**To do:**
Between the line containing "core | 134.6 us |" and the line containing "DMA | 7.28 MB |" lies a run of lines; give that run again exactly, with both of those lines, and nothing else from the entries below.
-------------------------
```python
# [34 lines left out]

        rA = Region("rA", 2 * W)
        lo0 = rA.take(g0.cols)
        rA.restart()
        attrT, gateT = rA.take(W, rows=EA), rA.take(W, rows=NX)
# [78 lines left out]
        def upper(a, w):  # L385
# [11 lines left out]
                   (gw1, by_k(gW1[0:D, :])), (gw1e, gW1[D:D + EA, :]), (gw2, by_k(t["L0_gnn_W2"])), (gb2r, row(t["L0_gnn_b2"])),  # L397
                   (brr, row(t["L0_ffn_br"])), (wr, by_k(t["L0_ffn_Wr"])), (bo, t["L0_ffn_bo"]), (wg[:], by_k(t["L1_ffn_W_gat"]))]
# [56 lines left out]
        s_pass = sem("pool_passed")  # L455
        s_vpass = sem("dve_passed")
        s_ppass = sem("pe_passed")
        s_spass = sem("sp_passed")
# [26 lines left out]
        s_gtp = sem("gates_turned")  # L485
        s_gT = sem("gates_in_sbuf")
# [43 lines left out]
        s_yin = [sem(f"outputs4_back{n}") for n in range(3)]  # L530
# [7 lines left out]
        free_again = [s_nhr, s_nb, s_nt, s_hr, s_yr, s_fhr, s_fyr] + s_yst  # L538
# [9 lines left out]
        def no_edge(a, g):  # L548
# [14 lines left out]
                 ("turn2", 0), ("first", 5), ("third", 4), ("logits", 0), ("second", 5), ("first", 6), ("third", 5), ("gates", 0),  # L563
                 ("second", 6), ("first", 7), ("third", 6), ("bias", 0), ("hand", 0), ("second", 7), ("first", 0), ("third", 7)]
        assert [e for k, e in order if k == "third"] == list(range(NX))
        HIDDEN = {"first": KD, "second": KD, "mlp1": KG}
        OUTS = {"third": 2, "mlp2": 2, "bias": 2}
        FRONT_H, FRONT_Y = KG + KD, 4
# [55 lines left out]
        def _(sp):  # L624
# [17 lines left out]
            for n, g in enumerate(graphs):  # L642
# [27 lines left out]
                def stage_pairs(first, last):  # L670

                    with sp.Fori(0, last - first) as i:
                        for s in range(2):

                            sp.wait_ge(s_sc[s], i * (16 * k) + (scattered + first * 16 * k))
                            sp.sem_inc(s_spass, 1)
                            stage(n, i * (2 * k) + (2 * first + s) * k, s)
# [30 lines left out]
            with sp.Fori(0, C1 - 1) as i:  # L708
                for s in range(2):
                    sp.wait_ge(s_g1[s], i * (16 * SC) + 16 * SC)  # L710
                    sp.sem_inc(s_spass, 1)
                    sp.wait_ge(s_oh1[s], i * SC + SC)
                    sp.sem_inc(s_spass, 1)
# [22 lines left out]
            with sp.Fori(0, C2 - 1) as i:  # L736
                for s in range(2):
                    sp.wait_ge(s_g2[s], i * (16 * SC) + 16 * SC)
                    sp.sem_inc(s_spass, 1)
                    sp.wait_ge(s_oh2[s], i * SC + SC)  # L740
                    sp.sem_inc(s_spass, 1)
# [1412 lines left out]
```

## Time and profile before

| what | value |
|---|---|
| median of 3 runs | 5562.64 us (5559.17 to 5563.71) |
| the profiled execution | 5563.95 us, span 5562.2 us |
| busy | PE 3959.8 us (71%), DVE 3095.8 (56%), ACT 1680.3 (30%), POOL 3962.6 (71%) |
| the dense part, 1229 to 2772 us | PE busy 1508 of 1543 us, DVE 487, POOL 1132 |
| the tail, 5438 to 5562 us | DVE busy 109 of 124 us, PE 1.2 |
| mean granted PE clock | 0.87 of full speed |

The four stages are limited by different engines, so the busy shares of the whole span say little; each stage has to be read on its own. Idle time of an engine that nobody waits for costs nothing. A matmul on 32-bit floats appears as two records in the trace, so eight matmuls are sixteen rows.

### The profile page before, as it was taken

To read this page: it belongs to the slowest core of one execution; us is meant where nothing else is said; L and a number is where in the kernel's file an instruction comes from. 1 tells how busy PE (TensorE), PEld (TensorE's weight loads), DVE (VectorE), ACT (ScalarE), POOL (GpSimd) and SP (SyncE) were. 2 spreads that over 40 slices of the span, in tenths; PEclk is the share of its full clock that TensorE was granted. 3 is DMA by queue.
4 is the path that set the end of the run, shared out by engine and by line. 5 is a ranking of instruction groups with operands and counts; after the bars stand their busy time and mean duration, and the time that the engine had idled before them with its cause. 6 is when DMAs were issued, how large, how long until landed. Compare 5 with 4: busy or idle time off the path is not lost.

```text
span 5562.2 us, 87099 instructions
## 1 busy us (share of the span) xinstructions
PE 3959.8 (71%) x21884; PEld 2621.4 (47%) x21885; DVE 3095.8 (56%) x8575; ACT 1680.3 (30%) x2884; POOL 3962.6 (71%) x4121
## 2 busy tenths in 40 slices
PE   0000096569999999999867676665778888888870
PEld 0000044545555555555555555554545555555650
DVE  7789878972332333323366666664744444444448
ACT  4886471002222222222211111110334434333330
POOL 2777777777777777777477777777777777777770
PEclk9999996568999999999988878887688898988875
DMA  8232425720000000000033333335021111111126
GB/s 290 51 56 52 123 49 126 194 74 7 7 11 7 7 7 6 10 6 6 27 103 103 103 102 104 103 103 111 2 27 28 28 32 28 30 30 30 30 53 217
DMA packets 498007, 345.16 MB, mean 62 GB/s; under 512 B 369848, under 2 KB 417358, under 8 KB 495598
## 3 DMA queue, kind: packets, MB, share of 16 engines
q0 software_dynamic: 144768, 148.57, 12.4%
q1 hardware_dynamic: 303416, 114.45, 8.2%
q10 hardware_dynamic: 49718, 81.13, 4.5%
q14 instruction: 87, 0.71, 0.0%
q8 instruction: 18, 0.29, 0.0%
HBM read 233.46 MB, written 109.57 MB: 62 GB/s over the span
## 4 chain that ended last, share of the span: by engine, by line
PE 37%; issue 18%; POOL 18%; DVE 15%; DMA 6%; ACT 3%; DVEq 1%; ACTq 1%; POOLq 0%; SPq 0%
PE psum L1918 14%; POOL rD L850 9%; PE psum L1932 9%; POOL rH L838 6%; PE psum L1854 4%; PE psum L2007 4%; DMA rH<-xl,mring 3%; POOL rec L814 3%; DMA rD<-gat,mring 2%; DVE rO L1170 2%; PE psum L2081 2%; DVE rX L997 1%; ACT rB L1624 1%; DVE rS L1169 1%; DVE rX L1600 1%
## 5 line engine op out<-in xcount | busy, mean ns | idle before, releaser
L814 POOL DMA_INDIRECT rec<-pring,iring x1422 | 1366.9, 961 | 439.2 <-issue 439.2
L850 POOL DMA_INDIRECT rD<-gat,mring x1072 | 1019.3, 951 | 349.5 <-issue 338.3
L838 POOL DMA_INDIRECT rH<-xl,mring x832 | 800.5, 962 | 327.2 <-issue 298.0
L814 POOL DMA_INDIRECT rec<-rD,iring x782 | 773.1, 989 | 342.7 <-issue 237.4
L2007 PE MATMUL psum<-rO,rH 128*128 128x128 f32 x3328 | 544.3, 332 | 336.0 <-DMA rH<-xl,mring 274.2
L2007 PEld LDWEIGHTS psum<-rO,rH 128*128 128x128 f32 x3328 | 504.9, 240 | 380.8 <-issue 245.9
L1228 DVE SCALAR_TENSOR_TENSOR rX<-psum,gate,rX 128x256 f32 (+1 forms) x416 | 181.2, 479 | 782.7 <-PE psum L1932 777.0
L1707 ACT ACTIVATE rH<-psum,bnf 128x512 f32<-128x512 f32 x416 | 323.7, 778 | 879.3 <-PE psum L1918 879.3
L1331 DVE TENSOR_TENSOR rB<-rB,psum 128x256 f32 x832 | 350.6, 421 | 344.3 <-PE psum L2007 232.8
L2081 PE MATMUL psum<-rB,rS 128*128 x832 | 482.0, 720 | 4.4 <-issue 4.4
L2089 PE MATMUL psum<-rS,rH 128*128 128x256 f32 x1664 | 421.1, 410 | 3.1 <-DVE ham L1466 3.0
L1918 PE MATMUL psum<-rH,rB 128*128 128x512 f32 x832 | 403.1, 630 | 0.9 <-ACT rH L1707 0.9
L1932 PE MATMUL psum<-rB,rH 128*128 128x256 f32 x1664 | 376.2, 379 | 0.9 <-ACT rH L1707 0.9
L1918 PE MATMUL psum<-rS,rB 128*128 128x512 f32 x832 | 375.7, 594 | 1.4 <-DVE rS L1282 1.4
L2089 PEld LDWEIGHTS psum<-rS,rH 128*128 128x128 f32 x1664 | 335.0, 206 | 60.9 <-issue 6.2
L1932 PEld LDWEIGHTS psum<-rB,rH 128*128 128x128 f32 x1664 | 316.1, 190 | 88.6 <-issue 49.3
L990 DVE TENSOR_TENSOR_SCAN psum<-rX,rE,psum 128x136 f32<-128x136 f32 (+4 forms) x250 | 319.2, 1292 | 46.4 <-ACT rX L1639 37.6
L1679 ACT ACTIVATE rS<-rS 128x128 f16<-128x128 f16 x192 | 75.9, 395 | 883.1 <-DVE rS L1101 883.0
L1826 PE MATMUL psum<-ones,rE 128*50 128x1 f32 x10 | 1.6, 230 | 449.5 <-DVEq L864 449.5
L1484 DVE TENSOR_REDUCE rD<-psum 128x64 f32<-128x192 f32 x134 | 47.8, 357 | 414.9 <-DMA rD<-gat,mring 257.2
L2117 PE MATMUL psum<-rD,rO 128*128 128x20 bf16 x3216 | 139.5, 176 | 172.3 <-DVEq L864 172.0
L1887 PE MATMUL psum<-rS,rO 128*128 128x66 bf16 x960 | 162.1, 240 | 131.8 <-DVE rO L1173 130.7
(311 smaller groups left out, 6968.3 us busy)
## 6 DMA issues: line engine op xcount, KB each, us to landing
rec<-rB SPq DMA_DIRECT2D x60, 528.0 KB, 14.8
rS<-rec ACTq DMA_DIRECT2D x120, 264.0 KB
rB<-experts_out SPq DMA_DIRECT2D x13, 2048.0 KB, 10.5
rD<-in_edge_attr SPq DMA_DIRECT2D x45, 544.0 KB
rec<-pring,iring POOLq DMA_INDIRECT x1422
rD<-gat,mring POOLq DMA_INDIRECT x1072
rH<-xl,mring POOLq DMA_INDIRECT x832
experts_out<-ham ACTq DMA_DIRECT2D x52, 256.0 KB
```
-------------------------
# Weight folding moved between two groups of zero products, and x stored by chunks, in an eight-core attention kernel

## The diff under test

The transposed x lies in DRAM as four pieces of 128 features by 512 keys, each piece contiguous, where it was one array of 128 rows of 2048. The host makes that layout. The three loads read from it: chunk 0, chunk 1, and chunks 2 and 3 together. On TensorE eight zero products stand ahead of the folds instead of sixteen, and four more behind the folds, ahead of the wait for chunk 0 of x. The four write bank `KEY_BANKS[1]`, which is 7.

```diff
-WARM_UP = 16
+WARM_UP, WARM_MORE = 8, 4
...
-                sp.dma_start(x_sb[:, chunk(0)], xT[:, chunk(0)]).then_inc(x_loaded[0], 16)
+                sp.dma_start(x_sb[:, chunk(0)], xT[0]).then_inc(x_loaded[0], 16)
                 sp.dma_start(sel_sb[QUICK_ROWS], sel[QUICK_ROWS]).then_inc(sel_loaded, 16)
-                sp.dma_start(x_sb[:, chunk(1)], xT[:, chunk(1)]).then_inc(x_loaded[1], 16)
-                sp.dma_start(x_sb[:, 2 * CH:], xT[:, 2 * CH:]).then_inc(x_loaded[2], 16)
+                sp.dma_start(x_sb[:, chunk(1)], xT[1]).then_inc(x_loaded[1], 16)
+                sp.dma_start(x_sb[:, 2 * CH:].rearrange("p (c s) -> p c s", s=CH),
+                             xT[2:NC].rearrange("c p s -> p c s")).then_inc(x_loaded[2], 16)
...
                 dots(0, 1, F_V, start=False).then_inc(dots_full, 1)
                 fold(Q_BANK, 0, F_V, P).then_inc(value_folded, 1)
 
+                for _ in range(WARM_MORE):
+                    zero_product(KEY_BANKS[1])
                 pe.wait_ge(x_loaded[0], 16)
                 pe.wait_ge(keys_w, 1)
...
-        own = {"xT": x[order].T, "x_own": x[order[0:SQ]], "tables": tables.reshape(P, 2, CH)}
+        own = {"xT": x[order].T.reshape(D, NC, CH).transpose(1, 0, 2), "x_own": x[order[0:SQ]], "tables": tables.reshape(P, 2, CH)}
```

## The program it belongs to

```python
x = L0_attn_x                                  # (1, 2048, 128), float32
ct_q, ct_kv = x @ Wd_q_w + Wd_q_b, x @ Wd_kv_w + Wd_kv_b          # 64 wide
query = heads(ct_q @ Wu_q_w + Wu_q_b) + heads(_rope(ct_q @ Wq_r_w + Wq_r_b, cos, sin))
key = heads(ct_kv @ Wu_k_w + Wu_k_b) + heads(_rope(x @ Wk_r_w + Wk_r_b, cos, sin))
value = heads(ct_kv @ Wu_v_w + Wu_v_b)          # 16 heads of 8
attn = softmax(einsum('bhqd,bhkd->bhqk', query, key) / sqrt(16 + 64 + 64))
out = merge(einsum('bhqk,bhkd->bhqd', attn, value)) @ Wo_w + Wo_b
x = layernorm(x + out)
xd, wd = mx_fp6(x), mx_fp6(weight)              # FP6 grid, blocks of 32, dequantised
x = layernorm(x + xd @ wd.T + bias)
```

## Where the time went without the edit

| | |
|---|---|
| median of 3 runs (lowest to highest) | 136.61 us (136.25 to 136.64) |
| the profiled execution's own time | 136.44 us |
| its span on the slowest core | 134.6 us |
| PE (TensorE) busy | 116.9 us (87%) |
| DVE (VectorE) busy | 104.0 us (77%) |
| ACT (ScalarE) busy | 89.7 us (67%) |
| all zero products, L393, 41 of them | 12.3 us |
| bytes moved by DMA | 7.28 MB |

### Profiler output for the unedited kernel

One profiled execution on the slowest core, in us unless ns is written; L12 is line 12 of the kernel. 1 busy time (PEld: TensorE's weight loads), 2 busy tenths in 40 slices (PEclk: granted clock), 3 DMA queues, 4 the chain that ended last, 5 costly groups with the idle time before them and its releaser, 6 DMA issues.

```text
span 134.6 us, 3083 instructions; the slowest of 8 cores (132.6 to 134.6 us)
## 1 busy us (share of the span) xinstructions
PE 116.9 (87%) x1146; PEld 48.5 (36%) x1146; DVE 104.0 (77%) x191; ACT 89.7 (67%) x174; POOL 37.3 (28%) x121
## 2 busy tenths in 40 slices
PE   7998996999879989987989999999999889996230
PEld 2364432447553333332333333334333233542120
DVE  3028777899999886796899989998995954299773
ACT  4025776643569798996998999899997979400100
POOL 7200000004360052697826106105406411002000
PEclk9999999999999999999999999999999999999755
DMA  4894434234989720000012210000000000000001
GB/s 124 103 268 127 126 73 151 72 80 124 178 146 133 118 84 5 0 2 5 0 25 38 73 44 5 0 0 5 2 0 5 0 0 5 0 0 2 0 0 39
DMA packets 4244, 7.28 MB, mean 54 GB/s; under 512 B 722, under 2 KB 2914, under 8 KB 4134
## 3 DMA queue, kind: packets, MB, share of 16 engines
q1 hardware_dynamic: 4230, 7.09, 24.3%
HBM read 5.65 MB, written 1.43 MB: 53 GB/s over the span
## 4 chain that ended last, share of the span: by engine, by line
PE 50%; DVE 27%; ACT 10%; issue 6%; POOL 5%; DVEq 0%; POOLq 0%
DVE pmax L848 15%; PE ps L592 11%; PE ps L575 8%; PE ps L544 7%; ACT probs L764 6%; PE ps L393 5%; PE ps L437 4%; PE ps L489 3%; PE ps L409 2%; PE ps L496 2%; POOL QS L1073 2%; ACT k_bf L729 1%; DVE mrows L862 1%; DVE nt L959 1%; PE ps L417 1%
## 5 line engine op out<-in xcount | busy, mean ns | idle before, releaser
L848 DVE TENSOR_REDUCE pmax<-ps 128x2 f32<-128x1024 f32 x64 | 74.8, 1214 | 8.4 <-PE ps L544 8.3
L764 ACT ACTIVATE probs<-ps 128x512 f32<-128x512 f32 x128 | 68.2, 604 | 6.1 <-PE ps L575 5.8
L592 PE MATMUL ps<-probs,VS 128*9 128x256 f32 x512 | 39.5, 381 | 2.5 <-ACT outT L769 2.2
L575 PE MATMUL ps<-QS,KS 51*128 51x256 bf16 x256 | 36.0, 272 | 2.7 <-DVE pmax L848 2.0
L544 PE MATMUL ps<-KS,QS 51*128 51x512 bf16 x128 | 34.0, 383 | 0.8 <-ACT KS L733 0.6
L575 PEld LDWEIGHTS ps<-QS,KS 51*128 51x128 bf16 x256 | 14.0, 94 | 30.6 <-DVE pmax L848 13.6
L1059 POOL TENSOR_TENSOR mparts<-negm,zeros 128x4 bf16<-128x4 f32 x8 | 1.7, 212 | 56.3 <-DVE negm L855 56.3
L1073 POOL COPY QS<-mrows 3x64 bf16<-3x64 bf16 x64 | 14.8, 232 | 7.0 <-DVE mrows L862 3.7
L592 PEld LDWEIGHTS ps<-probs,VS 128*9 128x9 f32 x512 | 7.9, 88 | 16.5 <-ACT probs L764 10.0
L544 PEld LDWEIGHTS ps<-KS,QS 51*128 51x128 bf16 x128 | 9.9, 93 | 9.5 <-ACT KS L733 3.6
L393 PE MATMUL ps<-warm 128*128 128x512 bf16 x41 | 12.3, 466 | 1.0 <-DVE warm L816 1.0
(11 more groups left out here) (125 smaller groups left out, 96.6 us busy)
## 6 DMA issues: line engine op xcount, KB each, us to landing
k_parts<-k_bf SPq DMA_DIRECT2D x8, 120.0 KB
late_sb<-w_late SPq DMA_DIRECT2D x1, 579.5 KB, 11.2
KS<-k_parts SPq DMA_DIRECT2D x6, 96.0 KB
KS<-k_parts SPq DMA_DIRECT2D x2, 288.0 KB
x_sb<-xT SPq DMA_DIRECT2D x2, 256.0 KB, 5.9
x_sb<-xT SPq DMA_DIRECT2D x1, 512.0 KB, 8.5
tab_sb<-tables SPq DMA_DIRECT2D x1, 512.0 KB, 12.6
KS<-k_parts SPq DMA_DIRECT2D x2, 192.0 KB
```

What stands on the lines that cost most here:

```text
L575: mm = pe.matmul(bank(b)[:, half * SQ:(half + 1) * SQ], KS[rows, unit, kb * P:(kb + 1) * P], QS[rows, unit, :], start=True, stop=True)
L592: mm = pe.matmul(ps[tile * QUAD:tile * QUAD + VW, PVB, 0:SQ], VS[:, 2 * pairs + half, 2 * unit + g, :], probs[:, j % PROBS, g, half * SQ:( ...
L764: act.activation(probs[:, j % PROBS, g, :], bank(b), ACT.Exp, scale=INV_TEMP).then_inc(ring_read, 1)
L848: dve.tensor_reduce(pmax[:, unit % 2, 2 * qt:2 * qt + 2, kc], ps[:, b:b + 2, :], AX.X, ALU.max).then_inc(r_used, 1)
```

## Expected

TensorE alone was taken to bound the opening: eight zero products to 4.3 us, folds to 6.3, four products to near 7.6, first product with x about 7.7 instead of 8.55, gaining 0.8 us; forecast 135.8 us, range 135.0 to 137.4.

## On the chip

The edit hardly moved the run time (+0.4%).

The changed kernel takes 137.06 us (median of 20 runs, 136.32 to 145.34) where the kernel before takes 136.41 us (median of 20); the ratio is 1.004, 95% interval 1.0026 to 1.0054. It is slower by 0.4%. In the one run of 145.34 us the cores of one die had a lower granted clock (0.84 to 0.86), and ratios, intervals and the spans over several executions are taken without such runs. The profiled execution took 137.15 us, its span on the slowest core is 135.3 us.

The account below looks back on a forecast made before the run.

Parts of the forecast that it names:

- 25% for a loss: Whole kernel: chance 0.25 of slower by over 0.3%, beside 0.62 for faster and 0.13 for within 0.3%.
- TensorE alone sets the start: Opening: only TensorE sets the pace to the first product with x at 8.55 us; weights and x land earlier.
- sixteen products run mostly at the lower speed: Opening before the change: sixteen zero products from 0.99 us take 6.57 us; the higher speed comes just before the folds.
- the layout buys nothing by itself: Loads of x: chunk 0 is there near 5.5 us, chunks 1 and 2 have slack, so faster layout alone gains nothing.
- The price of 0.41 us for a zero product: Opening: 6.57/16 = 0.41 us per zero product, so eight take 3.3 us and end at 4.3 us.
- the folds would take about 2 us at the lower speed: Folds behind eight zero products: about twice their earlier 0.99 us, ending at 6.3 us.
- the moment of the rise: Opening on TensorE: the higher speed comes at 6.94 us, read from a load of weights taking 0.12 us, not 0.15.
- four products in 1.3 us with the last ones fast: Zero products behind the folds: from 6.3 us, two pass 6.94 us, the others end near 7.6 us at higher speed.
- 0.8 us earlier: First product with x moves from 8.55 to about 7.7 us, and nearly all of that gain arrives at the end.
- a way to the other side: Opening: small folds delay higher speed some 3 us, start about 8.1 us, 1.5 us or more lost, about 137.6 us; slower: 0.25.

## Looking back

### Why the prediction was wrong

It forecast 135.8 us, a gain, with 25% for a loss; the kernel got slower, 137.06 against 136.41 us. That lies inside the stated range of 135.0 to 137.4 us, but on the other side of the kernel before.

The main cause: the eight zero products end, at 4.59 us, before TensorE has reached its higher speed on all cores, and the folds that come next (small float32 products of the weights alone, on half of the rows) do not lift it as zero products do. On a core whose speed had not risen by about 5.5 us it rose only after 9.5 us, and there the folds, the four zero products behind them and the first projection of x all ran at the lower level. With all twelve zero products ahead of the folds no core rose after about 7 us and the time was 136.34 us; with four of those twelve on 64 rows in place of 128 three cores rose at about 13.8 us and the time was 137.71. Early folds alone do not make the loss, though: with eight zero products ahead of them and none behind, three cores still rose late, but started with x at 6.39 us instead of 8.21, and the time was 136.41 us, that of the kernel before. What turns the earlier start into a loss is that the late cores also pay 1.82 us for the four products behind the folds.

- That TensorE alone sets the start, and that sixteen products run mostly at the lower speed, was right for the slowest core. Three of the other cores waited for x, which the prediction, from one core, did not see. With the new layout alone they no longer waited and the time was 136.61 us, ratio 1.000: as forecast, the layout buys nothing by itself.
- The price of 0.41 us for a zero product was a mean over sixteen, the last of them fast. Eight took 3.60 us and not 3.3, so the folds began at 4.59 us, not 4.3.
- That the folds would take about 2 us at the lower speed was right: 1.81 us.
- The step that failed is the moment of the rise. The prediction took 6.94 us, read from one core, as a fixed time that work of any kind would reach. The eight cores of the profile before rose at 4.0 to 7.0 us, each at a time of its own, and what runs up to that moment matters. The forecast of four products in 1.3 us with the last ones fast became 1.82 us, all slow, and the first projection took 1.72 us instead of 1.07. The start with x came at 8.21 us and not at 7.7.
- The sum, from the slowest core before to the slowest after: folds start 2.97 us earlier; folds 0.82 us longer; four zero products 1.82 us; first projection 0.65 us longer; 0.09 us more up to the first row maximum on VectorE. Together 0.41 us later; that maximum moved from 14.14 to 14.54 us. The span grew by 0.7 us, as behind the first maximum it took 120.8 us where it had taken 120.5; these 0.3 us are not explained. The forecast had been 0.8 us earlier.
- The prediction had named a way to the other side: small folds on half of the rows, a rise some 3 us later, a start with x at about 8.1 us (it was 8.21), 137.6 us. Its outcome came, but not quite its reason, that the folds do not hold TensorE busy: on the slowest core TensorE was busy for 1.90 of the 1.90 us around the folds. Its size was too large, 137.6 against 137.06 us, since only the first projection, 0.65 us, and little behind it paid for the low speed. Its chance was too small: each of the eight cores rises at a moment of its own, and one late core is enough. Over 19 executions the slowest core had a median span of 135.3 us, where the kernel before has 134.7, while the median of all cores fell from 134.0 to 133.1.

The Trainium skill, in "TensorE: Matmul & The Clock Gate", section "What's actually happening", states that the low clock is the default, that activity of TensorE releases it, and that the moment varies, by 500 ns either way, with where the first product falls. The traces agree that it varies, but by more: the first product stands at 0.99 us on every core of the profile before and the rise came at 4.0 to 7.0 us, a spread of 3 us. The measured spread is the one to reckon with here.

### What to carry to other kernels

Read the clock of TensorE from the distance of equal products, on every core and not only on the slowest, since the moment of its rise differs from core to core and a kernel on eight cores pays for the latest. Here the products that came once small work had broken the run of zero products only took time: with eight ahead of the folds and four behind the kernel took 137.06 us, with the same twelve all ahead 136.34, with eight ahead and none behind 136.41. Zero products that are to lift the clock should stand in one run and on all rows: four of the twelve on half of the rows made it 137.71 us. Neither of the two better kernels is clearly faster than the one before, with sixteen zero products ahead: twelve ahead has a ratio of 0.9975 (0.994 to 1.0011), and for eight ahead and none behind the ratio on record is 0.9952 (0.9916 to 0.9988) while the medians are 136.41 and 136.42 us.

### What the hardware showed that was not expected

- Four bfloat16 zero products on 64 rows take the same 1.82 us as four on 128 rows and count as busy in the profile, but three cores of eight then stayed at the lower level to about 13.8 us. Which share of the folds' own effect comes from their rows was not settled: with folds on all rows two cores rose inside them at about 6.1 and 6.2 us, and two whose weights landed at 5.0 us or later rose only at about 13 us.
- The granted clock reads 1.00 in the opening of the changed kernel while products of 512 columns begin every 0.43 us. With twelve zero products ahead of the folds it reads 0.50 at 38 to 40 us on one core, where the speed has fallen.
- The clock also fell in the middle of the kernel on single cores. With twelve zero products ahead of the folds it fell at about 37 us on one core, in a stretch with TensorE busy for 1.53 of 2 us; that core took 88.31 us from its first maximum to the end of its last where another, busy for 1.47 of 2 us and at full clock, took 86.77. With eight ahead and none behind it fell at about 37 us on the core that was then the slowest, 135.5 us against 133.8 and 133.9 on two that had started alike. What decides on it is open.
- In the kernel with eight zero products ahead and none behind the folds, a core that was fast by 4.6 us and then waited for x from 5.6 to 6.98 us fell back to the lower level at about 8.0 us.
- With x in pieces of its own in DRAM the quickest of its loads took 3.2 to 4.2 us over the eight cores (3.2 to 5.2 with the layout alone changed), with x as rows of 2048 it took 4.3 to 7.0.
-------------------------
**Answer to this problem:**
| its span on the slowest core | 134.6 us |
| PE (TensorE) busy | 116.9 us (87%) |
| DVE (VectorE) busy | 104.0 us (77%) |
| ACT (ScalarE) busy | 89.7 us (67%) |
| all zero products, L393, 41 of them | 12.3 us |
| bytes moved by DMA | 7.28 MB |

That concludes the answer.